Well done Richard, you've managed to upstage both Rygg and Uba with this one!
Maggnus
5 / 5 (5) Apr 01, 2014
I don't understand the connection between. It's not explained. CO2 and methane producing archaea.
So they used the CO2 to make methane (with the help of nickel). Then what produced the exponential rise of CO2?

mzso, they didn't use CO2, they used organic carbon and then produced CH4. CH4 oxidizes in the atmosphere over a short period (ten years or so) producing CO2 & H2O. You can read about it here: http://climpol.ia.../methane if you're interested.
mzso
5 / 5 (2) Apr 01, 2014
mzso, they didn't use CO2, they used organic carbon and then produced CH4. CH4 oxidizes in the atmosphere over a short period (ten years or so) producing CO2 & H2O. You can read about it here: http://climpol.ia.../methane if you're interested.

I see. Thanks. It was far from obvious from this article.
ODesign
3 / 5 (2) Apr 01, 2014
So by inference it's possible our man made carbon problems causing global warming today could be enough for another mass extinction?

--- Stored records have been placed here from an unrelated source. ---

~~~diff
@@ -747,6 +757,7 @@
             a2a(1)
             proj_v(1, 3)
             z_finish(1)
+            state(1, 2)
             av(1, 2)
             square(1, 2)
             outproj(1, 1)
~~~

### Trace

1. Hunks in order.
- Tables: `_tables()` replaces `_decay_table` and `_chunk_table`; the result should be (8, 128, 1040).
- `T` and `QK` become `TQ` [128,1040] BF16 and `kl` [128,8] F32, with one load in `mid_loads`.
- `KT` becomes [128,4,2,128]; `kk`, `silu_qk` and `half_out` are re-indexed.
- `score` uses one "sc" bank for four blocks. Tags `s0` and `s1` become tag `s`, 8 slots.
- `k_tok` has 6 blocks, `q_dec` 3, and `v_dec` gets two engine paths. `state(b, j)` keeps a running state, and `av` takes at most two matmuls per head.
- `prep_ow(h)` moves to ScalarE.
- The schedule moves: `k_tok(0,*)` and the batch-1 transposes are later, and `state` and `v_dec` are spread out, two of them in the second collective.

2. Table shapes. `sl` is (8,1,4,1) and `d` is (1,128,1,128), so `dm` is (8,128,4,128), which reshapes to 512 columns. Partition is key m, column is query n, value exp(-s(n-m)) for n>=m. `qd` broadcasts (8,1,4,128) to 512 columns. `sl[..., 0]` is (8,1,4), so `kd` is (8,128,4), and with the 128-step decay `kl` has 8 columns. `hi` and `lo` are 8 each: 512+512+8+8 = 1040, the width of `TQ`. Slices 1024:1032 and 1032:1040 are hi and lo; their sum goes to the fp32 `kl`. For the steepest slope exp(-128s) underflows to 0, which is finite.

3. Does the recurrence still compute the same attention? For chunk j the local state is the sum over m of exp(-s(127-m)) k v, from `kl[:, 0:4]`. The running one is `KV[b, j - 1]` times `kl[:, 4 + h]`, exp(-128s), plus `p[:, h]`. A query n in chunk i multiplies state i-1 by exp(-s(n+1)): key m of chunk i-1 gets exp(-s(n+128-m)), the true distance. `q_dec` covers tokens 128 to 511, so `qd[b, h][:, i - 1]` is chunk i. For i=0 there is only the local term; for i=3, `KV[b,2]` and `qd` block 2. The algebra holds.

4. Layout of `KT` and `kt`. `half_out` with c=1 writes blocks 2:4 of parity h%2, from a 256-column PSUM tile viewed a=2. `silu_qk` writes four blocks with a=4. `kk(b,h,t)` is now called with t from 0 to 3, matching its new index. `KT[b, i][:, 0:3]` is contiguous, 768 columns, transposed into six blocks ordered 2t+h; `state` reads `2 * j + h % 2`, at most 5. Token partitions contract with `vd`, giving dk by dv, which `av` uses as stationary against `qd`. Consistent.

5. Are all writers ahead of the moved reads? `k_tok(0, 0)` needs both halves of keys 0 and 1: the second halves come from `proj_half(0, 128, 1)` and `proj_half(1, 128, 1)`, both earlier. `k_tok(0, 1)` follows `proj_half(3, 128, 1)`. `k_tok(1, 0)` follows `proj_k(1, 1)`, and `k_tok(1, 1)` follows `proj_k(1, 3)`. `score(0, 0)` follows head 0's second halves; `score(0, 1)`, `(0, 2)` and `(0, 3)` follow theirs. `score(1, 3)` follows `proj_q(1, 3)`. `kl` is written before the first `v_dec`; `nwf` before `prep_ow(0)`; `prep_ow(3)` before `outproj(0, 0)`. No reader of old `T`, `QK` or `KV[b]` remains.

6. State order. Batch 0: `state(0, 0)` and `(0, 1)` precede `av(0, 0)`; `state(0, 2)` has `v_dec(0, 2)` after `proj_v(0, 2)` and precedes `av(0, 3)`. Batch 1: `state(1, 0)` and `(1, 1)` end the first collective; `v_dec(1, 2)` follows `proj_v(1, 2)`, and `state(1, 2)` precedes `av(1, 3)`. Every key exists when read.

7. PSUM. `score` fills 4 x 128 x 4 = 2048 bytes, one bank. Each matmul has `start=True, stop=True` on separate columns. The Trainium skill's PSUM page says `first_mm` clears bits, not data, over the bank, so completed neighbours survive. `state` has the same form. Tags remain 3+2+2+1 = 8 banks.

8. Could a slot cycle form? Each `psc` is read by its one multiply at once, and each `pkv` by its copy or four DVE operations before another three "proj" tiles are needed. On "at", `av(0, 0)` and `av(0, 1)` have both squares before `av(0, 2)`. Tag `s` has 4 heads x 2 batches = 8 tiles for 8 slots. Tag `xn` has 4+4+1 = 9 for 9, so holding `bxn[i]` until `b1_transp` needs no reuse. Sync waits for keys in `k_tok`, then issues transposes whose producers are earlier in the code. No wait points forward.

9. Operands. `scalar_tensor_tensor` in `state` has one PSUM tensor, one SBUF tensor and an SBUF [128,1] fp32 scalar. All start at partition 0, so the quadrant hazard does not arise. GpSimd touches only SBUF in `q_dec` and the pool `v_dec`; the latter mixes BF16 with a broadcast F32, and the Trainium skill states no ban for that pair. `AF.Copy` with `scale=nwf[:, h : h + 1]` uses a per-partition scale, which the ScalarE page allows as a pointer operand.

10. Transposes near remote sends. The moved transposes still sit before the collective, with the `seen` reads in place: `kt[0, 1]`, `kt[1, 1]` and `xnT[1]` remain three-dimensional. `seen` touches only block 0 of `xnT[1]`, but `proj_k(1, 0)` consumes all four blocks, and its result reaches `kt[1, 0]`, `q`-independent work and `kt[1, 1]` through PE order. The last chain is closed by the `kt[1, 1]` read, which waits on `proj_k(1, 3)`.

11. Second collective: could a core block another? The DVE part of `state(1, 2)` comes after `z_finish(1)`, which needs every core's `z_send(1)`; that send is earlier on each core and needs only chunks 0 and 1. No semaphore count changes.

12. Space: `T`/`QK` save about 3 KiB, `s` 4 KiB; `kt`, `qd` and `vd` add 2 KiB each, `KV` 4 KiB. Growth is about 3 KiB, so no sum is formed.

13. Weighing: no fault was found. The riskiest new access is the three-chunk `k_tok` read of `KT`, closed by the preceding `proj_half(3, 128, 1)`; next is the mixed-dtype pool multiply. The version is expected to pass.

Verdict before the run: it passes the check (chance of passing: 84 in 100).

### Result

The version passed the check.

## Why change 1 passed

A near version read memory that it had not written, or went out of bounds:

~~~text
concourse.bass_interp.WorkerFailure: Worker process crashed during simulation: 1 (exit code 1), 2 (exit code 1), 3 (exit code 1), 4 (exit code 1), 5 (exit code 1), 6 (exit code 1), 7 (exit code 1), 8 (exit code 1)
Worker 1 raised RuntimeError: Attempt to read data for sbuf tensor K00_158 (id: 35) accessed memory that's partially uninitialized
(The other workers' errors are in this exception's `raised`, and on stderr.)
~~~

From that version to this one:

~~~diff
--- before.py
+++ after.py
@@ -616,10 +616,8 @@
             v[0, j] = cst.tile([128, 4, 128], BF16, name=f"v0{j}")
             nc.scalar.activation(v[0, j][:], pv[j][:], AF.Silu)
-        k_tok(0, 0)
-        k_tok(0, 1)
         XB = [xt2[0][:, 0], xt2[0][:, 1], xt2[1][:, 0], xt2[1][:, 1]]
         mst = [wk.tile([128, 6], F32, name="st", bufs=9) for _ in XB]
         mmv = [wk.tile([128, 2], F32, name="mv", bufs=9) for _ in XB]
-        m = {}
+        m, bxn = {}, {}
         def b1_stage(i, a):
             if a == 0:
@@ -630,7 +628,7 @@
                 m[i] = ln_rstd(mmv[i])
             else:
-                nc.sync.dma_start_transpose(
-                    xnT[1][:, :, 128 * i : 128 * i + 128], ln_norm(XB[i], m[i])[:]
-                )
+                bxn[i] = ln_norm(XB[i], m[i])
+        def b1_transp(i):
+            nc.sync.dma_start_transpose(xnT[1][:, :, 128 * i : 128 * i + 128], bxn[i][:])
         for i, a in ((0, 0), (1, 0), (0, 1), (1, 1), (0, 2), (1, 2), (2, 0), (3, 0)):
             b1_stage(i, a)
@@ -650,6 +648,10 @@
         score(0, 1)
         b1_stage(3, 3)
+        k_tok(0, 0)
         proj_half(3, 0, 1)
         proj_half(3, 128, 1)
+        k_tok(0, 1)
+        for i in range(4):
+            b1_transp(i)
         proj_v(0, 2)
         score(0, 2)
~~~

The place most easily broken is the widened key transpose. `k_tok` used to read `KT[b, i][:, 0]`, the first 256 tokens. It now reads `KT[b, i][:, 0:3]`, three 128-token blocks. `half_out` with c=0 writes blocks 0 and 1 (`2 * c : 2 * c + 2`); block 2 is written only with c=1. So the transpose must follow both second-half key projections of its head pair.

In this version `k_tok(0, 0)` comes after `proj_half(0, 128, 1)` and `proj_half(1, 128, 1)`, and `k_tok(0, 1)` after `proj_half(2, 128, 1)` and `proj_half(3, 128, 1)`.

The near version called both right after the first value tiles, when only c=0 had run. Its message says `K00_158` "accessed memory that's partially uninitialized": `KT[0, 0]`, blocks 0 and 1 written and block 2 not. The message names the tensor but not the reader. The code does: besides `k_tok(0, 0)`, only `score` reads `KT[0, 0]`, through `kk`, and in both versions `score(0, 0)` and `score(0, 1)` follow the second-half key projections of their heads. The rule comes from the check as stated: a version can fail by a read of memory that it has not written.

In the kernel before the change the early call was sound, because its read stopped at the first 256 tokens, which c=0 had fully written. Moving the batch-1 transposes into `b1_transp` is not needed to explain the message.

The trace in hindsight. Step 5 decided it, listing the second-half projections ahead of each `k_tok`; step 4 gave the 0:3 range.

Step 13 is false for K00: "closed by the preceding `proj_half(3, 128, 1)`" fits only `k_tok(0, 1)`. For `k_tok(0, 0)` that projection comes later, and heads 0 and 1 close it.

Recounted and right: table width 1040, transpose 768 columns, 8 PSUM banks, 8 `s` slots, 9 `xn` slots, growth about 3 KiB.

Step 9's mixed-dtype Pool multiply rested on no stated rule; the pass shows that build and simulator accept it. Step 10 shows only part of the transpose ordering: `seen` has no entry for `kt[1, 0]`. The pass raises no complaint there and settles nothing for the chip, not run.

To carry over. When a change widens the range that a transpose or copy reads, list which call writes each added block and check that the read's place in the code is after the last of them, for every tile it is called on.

Maybe there's some other small thing that is needed for mass extinction induced by global warming like killing off the microbes that eat this microbe discussed, or the plans to inject sulfur into the stratosphere could be the key element that tips the equations.
mzso
1 / 5 (1) Apr 02, 2014
So by inference it's possible our man made carbon problems causing global warming today could be enough for another mass extinction? Maybe there's some other small thing that is needed for mass extinction induced by global warming like killing off the microbes that eat this microbe discussed, or the plans to inject sulfur into the stratosphere could be the key element that tips the equations.


I think what's needed is actually significant global warming. Which we don't have so far.
aksdad
1.3 / 5 (4) Apr 03, 2014
...it's possible our man made carbon problems causing global warming today could be enough for another mass extinction? Maybe there's some other small thing that is needed for mass extinction induced by global warming...

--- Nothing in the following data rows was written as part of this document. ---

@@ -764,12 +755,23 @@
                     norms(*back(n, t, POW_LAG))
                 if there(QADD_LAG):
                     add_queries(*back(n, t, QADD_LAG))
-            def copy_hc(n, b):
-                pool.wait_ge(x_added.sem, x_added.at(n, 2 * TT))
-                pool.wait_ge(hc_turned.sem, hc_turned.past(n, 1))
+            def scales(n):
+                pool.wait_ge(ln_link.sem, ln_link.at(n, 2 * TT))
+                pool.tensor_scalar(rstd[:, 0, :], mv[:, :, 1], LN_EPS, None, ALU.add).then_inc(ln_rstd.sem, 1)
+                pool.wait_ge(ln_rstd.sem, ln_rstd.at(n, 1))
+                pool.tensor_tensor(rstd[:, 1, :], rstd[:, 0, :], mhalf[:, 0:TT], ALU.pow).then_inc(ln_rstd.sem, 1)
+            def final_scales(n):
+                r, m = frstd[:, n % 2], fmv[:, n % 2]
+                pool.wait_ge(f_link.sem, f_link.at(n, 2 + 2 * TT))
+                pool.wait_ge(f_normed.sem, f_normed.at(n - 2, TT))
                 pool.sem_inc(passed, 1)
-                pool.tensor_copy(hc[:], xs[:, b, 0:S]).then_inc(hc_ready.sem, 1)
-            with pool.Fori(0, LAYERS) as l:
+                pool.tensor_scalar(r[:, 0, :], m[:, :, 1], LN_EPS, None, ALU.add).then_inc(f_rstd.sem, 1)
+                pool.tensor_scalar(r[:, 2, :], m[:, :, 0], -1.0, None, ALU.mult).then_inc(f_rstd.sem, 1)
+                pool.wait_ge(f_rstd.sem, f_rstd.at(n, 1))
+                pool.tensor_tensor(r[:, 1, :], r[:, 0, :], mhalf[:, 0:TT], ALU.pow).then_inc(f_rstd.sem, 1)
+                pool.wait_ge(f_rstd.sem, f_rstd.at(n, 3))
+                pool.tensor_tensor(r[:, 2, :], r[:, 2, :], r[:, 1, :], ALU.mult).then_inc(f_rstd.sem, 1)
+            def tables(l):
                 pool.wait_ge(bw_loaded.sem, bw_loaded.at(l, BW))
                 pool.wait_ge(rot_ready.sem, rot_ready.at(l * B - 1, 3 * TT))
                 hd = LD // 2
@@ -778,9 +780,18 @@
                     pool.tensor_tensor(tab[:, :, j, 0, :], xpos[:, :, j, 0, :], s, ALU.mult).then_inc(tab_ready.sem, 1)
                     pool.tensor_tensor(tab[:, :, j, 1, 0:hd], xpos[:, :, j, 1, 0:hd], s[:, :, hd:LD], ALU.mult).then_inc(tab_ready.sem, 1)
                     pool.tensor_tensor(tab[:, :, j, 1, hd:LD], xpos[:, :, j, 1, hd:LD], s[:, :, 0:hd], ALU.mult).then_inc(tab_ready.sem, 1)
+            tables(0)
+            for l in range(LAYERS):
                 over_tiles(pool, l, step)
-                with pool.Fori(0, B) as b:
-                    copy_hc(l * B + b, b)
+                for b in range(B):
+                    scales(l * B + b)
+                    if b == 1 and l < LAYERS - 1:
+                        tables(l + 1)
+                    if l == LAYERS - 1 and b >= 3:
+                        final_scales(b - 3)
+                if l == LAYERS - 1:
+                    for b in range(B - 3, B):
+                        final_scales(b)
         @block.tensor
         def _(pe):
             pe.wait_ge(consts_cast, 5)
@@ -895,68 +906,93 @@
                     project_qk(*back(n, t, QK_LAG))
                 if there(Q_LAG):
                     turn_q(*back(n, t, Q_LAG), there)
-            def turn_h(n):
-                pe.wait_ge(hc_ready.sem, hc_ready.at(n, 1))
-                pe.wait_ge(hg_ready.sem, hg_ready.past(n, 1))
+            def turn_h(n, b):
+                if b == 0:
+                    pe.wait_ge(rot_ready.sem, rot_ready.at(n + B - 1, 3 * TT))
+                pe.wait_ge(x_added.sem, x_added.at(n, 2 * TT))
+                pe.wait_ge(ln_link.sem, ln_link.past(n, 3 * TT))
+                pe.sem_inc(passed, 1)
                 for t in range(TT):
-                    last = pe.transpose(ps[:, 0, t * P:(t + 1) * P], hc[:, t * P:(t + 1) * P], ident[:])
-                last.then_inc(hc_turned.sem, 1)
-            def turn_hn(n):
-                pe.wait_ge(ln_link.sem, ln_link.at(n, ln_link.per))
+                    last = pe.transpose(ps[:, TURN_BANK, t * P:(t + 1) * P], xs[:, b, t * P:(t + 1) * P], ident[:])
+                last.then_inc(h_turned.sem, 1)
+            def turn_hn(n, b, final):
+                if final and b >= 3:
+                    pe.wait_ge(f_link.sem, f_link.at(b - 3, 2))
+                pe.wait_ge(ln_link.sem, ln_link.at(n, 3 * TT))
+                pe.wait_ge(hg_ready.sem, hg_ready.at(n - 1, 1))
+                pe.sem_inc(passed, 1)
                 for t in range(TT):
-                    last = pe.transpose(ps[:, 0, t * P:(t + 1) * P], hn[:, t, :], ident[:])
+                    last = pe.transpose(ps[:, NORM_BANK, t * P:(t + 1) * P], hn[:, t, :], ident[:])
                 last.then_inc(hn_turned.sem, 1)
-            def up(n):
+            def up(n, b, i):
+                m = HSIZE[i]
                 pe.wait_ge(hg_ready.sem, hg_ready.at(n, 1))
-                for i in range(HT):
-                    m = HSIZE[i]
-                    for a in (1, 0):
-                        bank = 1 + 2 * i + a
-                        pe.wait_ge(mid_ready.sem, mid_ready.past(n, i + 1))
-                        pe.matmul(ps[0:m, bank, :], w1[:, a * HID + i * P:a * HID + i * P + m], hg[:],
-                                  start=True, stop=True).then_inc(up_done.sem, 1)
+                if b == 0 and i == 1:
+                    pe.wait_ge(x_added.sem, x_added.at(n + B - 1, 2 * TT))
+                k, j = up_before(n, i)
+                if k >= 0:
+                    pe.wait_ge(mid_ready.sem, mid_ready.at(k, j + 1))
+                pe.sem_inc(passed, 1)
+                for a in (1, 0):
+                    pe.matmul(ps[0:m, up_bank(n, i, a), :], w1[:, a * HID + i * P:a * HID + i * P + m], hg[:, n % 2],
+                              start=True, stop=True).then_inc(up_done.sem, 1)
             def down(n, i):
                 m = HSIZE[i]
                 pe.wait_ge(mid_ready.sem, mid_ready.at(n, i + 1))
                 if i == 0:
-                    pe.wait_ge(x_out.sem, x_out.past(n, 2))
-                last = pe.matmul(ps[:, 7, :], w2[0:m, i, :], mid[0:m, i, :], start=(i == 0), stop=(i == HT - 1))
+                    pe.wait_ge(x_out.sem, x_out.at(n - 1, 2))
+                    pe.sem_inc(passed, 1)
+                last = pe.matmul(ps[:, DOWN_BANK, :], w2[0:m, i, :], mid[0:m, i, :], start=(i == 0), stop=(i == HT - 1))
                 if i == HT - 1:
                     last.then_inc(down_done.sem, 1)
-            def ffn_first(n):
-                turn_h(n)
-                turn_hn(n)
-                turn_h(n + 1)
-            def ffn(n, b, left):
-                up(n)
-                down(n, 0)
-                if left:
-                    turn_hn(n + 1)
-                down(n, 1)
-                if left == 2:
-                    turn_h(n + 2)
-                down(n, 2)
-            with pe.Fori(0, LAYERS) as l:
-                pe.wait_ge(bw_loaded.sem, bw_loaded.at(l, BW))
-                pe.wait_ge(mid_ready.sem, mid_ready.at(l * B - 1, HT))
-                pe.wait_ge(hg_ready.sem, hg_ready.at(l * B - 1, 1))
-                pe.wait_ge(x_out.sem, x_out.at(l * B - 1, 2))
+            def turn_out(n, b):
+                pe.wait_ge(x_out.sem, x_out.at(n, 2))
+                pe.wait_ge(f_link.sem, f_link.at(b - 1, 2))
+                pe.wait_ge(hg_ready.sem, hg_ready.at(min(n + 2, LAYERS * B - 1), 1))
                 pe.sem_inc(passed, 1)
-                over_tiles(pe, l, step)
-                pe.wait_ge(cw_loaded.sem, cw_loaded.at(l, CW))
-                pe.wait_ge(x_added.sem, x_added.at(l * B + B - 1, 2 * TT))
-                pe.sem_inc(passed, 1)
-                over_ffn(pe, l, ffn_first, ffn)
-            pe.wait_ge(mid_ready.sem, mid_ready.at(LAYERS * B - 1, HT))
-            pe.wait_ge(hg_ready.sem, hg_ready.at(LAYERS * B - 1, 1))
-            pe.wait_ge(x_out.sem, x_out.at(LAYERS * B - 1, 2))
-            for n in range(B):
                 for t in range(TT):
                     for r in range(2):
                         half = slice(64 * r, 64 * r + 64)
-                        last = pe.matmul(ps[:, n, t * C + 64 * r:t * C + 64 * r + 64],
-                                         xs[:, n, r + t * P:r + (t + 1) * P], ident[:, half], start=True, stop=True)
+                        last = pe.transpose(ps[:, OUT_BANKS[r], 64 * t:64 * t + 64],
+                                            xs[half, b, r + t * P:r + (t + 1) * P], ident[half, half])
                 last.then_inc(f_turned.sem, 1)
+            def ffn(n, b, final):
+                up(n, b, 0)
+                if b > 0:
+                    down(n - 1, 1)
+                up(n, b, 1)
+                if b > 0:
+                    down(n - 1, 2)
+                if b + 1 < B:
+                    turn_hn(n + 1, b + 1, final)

According to the MIT researchers' theory, what's needed is:

1. Exponential (or greater) growth of carbon dioxide in the oceans,
2. A change in Methanosarcina microbes allowing them to produce methane from carbon dioxide in the water,
3. A sudden influx of a nutrient required for Methanosarcina growth: nickel, emitted by massive volcanism at that time.

We have none of these conditions today and no prediction of such conditions in the future.

The resulting outburst of methane produced effects similar to those predicted by current models of global climate change: a sudden, extreme rise in temperatures, combined with acidification of the oceans

So far those predictions from global climate models are way, way off.